I know that it has been quite some time since I have posted on this blog.  Quite frankly, my writing energies have been focused somewhere else.  With my friend, Joel Pugh, I have finished my book on first century food: The Food and Feasts of Jesus; Inside the World of First Century Fare.  The book is being published by Rowman and Littlefield and will be released on July 16.  Pre-release copies are already available, at discounted prices, on Amazon and Barnes and Noble.  For those still checking this blog, I hope you are able to get a copy of the book.  It contains fascinating information and lots of my first century recipes.

In all you do, keep the feast.

Dolmas

February 4, 2010

Several night ago, we ate first century snacks for dinner: olives, pita bread, some of my home made cheese, and dolmas. And, no, I did not make the dolmas. One of the wonders of the twenty-first century is that even grocery stores in Pagosa Springs, Colorado sell decent dolmas. I have made them in the past and recently bought several jars of brined grape leaves so I can begin to develop new recipes.

Who in the world first decided to to eat grape leaves? A famine must have been quite serious for people to begin eating leaves from vines and trees. Cultivation for wine and table grapes started around six thousand years ago. Wild grapes were used long before that. The use of grape leaves is also quite ancient. It was common to grill fish by wrapping fillets (or whole fish) with damp grape or fig leaves and then place them on the coals. Grape leaves were also used as a wrap for meat or some grain. These are called “dolmas” or “dolmades.”
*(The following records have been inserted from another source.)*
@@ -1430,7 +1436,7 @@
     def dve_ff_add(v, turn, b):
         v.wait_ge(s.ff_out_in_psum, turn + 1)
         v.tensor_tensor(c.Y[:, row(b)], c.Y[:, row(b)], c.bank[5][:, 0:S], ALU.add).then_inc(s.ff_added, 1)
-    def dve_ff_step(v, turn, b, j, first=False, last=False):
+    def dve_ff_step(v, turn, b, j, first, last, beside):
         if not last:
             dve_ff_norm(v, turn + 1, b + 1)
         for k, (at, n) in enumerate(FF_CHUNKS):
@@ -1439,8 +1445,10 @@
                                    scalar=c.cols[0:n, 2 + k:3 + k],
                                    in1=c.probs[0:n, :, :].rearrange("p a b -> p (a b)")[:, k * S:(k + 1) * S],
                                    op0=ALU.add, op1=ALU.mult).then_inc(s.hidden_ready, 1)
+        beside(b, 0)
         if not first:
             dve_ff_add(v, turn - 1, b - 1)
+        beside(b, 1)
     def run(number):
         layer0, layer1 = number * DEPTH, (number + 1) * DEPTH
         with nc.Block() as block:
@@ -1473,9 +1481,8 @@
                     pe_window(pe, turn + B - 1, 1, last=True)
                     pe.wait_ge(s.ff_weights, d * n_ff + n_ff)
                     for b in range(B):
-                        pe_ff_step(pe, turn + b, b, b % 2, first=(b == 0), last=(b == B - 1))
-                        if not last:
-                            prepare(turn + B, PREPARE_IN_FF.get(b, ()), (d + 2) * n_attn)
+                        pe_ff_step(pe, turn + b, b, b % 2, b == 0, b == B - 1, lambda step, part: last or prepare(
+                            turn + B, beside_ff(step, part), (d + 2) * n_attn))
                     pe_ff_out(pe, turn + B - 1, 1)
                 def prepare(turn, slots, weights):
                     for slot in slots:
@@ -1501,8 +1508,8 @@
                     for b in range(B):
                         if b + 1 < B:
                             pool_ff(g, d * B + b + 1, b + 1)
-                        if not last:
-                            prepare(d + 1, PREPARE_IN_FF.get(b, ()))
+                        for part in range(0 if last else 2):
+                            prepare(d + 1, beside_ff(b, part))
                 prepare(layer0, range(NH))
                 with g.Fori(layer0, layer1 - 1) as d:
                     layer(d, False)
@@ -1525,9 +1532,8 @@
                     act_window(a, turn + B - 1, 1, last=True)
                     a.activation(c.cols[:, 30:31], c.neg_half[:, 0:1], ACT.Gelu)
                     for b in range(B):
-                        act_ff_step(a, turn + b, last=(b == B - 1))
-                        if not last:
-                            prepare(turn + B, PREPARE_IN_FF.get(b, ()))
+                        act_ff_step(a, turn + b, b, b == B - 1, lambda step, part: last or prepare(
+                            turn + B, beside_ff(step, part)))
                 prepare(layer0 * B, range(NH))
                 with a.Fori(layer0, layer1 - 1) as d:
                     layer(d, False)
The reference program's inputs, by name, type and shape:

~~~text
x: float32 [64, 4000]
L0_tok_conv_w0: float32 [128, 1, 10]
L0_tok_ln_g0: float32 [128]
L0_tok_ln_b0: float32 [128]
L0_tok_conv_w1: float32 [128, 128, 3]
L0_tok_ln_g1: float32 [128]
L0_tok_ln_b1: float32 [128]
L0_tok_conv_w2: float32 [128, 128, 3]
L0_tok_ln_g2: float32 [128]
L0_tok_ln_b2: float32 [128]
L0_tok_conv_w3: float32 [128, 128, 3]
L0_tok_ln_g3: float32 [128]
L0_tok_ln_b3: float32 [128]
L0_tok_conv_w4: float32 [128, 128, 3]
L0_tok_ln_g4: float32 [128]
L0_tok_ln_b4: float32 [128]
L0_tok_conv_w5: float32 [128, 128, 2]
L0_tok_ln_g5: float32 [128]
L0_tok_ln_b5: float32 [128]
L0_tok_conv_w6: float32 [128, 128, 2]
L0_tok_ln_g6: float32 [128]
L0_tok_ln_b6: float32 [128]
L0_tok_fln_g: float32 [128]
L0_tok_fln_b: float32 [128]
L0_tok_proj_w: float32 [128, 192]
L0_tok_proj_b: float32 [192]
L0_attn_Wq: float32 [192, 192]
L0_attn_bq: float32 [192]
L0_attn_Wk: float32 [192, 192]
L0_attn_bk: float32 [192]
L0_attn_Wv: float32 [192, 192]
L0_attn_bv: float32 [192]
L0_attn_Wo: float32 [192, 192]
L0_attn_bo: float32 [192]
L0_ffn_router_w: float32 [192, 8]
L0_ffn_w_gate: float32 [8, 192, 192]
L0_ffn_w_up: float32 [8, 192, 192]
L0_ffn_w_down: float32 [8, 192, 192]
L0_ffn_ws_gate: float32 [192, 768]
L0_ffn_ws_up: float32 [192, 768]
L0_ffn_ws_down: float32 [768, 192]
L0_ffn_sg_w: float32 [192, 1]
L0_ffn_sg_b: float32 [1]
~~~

Most modern dolmas use rice as a stuffing, which raises an issue for the first century cook. Even though a few food historians write that rice was present in the Holy Land by the first century, the majority of scholars believe that rice arrived several hundred years later. Rice was first cultivated in India and worked its way east to China and Japan before it started its journey west toward the Middle East. I will try making dolmas with bulgar or barley as the stuffing and see what happens.

Before food preparation, the grape leaves should be softened. Gently boil fresh grape leaves for five minutes or use brined leaves which are available in many markets, maybe even in Pagosa Springs, Colorado. I imagine that both methods were used in the first century. Brining was a common way to preserve food, even grape leaves. If using brined leaves, drain them, remove and separate leaves very carefully. They tear easily.
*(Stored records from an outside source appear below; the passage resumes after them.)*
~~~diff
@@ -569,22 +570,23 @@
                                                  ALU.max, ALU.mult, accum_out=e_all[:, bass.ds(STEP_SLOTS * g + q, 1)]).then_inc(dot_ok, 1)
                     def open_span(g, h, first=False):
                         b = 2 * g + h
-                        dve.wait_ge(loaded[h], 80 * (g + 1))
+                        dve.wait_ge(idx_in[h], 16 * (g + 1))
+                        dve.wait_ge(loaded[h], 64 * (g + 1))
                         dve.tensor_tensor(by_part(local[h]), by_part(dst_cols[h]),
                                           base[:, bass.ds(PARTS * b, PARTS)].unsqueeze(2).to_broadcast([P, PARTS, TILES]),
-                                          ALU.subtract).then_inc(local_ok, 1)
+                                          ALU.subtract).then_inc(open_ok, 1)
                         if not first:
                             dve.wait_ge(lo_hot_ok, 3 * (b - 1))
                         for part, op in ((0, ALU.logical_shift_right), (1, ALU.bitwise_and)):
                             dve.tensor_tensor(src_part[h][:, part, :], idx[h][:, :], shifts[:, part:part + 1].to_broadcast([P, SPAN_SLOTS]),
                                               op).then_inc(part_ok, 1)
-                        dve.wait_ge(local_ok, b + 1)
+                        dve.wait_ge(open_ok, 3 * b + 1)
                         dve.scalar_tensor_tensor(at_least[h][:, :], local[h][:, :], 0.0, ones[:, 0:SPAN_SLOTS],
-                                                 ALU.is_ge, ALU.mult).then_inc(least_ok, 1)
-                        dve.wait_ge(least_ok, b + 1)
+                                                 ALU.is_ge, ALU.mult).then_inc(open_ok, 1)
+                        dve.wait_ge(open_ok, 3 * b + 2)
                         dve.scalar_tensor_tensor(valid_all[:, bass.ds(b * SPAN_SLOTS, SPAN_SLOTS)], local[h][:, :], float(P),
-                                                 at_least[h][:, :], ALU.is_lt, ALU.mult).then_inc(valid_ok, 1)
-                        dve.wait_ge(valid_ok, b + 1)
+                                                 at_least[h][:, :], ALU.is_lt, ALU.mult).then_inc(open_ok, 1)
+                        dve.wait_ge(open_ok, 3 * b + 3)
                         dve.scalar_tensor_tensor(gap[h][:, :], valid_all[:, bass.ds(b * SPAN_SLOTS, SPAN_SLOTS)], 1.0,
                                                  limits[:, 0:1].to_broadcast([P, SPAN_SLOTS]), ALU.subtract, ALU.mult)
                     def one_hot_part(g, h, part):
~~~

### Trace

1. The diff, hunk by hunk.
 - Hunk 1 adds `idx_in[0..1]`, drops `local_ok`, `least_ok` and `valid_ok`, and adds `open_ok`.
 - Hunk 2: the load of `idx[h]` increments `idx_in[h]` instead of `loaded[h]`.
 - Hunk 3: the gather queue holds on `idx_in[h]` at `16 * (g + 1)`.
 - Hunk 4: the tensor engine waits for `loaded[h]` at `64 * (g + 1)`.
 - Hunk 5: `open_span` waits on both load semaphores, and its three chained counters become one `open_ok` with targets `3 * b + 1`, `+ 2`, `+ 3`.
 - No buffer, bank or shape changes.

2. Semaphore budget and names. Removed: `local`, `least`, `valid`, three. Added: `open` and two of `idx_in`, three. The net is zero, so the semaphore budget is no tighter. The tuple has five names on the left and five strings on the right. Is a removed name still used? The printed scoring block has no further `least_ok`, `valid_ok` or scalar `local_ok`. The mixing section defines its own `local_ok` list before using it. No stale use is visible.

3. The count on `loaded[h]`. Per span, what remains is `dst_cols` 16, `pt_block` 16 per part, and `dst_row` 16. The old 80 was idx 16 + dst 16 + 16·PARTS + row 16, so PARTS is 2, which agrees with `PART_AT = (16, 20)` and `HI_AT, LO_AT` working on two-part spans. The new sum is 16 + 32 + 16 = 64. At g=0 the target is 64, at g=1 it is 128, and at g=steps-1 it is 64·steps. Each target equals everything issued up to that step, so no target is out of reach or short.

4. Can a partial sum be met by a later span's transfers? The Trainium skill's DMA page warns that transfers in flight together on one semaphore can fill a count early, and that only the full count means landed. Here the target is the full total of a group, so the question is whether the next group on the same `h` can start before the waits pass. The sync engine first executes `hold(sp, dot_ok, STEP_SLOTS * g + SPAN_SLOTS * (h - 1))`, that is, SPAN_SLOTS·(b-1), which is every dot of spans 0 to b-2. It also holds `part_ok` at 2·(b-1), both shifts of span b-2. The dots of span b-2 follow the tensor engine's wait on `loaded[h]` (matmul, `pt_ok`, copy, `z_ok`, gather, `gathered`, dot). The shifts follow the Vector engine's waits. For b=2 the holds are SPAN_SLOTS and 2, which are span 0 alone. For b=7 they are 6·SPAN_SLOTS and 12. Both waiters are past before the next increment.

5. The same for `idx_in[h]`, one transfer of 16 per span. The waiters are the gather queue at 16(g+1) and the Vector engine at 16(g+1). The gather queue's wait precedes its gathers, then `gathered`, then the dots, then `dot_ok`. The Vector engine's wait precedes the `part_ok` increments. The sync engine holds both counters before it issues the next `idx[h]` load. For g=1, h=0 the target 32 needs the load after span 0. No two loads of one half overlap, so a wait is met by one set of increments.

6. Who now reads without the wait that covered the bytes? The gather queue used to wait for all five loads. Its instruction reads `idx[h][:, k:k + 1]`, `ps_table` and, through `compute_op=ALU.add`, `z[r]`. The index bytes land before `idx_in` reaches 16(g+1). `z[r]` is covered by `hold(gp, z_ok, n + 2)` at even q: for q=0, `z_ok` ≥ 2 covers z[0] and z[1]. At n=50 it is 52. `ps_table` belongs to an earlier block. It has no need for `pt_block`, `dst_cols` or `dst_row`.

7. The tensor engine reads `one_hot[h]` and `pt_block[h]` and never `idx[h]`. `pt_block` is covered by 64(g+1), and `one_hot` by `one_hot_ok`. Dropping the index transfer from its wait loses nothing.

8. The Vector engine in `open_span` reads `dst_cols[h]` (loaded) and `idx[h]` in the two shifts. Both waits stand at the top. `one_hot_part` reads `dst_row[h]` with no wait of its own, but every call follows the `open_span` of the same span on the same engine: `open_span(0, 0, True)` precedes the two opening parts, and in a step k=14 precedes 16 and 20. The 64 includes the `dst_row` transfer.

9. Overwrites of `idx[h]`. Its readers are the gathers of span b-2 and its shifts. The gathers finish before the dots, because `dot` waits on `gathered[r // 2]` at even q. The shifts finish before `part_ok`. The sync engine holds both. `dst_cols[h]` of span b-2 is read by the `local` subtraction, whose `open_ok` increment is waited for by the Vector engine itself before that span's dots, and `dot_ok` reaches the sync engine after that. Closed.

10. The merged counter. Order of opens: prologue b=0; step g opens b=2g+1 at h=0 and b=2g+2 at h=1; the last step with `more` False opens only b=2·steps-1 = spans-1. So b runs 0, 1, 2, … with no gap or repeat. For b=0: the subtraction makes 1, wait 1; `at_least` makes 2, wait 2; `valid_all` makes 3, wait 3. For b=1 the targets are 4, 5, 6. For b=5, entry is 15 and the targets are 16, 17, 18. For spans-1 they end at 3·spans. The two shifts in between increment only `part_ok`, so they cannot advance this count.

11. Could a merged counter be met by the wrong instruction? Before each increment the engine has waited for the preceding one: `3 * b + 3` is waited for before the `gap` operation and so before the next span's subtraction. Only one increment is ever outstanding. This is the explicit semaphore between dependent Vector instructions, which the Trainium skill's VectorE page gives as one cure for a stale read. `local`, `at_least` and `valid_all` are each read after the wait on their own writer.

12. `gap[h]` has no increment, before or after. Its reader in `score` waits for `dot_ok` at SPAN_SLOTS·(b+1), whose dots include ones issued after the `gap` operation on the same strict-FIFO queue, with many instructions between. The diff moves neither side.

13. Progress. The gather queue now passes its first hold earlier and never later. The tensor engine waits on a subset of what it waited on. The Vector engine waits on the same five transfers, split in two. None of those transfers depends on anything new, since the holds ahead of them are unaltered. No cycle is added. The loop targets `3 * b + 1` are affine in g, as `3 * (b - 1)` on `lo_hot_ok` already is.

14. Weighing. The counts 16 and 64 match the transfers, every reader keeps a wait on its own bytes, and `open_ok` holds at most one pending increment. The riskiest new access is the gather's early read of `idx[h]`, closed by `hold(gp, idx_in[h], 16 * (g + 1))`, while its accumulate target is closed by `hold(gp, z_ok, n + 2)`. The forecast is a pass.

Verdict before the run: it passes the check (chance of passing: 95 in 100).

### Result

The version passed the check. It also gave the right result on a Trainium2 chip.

Please join me in my quest for the perfect first century style dolma.

Enjoy.

New Wine, Old Skins

January 25, 2010

The wine is almost finished. The second fermentation is complete and we are now clarifying the wine and waiting for all the sediment to settle. We will bottle the wine within a week or two. We will then have a “new” wine. Actually, we will allow our malbec to sit in the bottle for at least six months before drinking it, though we have already done a little tasting. It is good wine, dry with oak overtones. Yes, we aged it with oak chips. It still has a little yeasty flavor which should disappear while it ages.

I mentioned in my last blog entry that the yeast for making wine occurs naturally on the outside of the grape skins. There are actually two types of yeast. The first variety begins to consume the sugar in the juice immediately after the skins are broken. Within several days, the alcohol level is already around 3% and the alcohol, a byproduct of the yeast consuming the sugar (called “fermentation”), is strong enough to kill this yeast. Then the second variety of yeast “kicks in” and the process of fermentation continues. We used wine yeast that comes in a little packet.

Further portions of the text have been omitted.